■ **Work task**: Run through the records and show each line that includes the string "scan".

Start of Material provided

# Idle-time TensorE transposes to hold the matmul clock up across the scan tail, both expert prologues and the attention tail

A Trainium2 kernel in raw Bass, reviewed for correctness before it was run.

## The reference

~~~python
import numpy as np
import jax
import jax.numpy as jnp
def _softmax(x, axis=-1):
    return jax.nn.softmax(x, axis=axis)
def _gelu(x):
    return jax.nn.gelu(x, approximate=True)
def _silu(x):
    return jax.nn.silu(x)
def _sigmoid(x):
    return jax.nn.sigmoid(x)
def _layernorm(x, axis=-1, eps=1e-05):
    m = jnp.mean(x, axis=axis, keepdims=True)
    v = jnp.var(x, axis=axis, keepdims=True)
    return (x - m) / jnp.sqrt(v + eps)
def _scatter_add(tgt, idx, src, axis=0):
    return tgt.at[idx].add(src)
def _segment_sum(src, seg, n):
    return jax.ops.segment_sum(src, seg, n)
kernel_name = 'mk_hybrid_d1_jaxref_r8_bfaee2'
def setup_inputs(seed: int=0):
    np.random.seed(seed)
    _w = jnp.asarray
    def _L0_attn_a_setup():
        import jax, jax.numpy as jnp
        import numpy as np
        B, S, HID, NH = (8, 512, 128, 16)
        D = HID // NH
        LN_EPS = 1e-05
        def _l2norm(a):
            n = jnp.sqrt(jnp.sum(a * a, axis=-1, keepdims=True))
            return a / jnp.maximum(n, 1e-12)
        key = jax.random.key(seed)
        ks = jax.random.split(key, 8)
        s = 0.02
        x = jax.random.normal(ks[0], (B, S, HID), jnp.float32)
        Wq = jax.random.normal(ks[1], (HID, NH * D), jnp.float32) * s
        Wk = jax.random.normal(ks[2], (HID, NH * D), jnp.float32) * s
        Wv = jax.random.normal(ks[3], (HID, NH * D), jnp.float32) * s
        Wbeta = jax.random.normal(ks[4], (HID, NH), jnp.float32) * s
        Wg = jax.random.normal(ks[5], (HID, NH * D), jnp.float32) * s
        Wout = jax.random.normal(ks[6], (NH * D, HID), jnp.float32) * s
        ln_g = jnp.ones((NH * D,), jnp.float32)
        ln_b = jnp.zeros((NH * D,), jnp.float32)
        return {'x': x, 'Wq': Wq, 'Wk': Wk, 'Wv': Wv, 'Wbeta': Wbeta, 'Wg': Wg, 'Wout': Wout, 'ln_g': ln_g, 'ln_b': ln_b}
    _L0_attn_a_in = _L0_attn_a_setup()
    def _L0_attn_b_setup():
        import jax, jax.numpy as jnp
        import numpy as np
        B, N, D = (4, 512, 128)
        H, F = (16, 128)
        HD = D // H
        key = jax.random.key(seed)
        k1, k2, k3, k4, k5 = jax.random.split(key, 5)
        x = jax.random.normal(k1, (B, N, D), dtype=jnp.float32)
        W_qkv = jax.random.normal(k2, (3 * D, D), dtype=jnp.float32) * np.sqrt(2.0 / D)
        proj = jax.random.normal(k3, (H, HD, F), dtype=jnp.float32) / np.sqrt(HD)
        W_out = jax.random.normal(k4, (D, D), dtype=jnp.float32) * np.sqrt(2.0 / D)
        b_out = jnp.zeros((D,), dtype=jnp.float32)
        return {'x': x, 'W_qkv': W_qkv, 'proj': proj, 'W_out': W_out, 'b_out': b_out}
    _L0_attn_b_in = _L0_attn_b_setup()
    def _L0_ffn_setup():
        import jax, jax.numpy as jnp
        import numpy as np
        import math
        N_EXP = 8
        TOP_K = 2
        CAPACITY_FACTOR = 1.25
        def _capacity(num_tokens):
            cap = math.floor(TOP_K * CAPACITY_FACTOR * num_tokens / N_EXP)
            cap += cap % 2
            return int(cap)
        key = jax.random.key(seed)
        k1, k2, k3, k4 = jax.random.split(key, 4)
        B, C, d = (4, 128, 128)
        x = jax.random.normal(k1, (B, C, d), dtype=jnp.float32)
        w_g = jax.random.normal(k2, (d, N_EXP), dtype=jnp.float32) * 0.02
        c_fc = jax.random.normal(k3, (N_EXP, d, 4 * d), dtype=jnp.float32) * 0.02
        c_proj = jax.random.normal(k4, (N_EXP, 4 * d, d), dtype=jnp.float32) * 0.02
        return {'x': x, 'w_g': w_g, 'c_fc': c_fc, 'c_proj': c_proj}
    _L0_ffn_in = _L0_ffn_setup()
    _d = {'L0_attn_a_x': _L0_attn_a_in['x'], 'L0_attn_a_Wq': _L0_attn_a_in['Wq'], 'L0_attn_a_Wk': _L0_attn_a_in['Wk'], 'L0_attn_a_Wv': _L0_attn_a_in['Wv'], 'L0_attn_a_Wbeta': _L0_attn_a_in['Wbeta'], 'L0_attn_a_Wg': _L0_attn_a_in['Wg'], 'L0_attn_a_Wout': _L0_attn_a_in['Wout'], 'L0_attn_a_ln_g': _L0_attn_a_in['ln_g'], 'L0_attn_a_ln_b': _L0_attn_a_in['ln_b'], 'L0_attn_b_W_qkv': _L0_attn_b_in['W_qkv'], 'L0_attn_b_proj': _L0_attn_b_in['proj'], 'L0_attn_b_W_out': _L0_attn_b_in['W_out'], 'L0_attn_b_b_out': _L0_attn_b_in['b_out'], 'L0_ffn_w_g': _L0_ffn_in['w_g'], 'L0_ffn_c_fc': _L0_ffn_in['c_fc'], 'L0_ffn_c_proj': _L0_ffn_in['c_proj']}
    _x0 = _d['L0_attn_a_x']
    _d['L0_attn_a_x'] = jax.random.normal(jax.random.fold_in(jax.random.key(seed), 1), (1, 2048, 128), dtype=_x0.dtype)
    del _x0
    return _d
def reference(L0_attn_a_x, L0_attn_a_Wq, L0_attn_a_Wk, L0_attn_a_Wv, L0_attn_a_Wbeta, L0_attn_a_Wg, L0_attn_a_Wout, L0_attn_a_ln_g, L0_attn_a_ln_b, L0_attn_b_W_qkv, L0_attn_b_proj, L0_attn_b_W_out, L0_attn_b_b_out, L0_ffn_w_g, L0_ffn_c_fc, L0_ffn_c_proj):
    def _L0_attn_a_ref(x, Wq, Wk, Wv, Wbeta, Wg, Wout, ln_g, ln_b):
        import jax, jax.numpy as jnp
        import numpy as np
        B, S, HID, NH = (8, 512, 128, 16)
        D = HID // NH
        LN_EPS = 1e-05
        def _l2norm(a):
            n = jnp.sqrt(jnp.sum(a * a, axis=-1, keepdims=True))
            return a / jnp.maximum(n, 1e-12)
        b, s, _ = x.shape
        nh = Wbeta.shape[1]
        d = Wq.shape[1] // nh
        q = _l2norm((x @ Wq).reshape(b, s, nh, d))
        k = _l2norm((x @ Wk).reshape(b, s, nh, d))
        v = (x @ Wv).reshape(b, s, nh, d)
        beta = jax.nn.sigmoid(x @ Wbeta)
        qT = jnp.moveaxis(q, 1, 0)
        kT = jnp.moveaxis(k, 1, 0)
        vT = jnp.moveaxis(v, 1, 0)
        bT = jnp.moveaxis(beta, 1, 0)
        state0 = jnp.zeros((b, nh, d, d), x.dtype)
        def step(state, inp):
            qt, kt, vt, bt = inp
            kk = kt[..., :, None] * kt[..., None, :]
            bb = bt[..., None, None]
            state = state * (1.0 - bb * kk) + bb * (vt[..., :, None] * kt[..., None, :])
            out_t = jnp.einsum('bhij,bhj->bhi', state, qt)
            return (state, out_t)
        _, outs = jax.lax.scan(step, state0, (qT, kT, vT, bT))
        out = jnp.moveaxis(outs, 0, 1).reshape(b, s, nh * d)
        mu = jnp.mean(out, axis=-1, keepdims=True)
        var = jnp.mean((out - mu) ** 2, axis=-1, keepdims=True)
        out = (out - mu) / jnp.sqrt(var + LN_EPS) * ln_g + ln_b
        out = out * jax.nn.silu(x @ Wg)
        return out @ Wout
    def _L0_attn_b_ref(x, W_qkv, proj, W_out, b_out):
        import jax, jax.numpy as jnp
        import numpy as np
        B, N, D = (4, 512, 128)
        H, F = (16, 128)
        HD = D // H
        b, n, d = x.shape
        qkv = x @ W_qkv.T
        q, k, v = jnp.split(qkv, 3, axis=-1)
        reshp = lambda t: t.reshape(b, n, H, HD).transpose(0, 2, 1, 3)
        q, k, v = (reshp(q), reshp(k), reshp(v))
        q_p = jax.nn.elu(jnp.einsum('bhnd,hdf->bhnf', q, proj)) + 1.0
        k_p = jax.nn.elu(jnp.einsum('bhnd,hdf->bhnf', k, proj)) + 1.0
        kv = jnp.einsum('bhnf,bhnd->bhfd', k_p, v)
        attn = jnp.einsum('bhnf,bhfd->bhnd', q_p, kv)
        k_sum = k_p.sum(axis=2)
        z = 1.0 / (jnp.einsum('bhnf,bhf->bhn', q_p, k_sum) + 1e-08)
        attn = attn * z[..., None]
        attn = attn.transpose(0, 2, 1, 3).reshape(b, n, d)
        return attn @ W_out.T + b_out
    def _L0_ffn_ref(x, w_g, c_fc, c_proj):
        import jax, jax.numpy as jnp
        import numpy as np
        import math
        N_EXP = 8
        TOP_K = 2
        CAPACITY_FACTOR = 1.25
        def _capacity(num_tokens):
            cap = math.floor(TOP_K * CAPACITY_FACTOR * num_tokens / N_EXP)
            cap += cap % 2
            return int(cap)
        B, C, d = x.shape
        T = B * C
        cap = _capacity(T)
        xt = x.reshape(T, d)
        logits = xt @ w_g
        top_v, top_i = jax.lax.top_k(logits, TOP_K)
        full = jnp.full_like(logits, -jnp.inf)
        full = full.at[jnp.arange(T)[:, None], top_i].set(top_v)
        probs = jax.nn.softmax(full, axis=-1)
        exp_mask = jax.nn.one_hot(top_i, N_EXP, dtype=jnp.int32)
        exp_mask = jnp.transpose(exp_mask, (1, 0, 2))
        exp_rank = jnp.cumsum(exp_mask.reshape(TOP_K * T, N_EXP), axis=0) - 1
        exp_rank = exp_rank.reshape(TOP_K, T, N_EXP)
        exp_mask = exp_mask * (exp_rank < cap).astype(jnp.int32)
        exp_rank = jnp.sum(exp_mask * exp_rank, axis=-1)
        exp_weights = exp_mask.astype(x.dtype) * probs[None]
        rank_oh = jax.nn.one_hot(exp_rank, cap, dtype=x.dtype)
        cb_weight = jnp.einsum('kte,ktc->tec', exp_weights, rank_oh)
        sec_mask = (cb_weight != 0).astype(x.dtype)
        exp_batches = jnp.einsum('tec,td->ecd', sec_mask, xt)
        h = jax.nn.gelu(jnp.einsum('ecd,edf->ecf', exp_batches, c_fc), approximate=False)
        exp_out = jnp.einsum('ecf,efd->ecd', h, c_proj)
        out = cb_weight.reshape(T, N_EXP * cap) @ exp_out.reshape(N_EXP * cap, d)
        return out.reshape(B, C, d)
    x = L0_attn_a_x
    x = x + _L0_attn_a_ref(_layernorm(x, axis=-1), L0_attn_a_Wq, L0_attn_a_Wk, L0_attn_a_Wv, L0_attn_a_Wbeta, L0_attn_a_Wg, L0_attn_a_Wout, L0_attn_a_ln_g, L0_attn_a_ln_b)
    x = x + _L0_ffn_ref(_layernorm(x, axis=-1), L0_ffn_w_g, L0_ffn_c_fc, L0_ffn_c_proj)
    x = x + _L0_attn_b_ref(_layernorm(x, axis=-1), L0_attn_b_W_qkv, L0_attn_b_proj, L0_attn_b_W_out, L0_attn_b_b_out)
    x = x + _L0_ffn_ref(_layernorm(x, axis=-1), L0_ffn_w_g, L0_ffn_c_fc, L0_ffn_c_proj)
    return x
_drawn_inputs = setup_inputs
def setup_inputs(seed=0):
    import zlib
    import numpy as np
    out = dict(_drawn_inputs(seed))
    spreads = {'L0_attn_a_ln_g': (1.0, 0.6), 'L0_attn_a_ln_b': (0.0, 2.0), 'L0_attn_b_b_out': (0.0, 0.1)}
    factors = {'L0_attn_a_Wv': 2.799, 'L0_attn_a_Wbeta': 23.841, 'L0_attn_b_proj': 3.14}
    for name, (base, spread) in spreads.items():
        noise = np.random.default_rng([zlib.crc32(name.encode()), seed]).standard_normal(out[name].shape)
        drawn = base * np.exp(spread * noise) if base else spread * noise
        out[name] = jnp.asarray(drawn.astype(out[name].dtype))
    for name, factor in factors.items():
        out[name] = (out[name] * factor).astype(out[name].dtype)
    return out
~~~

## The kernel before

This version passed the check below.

End of Material provided

■ **Response**:
# Idle-time TensorE transposes to hold the matmul clock up across the scan tail, both expert prologues and the attention tail
        _, outs = jax.lax.scan(step, state0, (qT, kT, vT, bT))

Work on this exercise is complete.